🤖 AI Summary
Existing chain-of-thought distillation methods struggle to effectively transfer the teacher model’s dynamic attention to critical information during reasoning, thereby limiting the student model’s capacity for complex inference. This work proposes a novel distillation framework that introduces, for the first time, a stepwise attention mechanism to explicitly transfer the teacher’s dynamic attention trajectory to the student model. Furthermore, a hybrid-layer module is designed to enable cross-model dynamic alignment across network depths, guiding the student to progressively focus on salient reasoning cues.

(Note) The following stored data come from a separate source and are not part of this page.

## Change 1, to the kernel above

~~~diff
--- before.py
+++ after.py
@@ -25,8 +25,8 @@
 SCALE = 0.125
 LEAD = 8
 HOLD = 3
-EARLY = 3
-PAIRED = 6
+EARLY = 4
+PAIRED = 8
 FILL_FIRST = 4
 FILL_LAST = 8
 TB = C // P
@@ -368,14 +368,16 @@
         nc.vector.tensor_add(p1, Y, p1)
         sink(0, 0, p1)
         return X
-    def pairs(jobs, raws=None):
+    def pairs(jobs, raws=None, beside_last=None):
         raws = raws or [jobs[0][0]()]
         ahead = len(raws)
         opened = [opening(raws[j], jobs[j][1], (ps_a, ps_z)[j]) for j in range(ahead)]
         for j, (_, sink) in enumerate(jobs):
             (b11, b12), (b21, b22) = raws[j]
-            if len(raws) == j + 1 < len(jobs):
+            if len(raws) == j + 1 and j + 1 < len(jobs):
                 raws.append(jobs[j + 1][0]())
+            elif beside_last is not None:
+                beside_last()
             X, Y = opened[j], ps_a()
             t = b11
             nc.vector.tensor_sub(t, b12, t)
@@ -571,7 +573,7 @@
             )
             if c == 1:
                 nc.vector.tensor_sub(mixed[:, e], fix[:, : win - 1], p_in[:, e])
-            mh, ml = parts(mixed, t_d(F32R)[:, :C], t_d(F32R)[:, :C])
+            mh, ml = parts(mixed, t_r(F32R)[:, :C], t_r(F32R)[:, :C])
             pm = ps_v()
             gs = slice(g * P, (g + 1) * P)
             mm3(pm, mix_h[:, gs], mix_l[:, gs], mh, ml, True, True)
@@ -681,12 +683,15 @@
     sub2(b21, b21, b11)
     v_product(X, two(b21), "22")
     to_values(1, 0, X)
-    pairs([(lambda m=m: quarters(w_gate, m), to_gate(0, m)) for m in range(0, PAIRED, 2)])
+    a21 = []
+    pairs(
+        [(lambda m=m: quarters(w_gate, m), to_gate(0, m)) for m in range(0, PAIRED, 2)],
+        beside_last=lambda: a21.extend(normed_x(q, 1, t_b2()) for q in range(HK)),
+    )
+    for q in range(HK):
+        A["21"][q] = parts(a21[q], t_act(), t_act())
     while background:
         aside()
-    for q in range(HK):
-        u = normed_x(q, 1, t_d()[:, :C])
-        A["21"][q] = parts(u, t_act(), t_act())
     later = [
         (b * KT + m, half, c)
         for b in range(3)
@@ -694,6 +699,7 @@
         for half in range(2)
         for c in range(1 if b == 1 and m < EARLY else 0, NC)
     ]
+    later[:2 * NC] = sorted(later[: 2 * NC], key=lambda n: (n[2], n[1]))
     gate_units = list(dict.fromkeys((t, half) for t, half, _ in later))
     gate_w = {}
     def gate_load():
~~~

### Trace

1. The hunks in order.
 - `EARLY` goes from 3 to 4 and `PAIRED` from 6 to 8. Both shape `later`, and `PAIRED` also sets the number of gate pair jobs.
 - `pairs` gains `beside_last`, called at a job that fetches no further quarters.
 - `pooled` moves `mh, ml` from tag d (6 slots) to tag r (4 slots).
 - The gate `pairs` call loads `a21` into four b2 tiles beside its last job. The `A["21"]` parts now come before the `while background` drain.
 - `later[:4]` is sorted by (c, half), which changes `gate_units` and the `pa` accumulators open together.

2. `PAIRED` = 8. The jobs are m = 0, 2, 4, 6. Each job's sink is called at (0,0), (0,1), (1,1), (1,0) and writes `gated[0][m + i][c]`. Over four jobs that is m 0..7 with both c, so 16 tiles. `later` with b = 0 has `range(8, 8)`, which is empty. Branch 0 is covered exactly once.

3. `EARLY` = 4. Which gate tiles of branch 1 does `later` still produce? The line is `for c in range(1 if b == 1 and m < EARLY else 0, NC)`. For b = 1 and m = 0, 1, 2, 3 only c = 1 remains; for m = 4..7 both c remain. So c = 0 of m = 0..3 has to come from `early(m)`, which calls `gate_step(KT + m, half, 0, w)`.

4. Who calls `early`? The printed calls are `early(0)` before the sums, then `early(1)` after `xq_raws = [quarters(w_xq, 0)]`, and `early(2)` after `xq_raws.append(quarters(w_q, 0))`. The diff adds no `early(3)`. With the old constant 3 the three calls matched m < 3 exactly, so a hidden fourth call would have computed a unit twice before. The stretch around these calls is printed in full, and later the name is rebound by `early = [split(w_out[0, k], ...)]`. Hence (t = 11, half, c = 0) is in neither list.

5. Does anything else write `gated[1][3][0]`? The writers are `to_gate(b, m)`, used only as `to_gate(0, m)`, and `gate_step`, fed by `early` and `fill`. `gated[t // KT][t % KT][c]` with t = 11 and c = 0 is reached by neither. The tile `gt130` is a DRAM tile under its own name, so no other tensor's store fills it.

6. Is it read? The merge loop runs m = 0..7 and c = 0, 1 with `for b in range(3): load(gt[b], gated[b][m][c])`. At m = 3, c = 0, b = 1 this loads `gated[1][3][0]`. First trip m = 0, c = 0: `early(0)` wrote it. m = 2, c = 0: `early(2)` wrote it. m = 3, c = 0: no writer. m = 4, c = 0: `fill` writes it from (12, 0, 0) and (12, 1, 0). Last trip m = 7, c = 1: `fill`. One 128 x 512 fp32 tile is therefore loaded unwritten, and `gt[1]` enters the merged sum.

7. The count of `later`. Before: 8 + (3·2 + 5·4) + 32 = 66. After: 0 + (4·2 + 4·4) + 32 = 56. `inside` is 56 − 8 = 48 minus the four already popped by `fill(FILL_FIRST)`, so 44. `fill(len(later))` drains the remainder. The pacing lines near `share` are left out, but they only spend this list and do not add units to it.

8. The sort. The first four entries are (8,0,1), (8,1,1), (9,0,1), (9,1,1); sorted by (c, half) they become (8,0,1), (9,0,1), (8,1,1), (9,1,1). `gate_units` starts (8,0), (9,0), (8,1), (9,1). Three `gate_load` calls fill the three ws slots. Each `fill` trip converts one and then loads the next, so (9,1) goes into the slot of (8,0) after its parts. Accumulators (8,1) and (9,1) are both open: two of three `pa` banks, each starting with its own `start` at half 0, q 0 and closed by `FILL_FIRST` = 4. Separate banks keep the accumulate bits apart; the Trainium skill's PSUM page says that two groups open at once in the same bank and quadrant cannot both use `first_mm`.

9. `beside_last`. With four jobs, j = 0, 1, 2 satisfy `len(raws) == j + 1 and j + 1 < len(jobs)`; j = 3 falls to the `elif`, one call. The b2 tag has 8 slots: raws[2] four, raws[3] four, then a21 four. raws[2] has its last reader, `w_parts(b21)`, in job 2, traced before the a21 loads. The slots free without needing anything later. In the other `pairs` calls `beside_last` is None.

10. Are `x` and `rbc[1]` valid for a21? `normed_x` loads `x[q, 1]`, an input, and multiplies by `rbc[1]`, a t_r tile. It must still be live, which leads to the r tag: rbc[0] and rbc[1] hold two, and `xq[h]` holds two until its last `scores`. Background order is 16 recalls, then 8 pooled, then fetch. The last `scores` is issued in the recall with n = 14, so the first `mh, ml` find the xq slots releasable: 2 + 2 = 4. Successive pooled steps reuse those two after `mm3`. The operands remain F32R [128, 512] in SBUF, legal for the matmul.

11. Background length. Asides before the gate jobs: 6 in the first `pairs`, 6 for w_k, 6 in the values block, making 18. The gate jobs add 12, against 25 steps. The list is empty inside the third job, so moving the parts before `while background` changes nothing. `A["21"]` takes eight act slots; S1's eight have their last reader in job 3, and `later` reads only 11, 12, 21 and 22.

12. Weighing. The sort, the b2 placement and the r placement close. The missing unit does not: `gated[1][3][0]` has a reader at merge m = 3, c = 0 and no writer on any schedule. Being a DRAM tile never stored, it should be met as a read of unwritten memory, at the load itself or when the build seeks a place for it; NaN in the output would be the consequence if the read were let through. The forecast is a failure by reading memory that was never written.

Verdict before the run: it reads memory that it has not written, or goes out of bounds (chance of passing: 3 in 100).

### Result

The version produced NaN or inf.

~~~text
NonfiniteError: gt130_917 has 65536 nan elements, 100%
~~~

The proposed approach significantly enhances the performance of compact models across multiple mathematical and commonsense reasoning benchmarks, demonstrating its effectiveness in strengthening complex reasoning capabilities.
📝 Abstract
The significant computational demands of large language models have increased interest in distilling reasoning abilities into smaller models via Chain-of-Thought (CoT) distillation. Current CoT distillation methods mainly focus on transferring teacher-generated rationales for complex reasoning to student models. However, they do not adequately explore teachers' dynamic attention toward critical information during reasoning. We find that language models exhibit progressive attention shifts towards key information during reasoning, which implies essential clues for drawing conclusions. Building on this observation and analysis, we introduce a novel CoT distillation framework that transfers the teacher's stepwise attention on key information to the student model. This establishes structured guidance for the student's progressive concentration on key information during reasoning. More importantly, we develop a Mixture of Layers module enabling dynamic alignment that adapts to different layers between the teacher and student. Our method achieves consistent performance improvements across multiple mathematical and commonsense reasoning datasets. To our knowledge, it is the first method to leverage stepwise attention within CoT distillation to improve small model reasoning.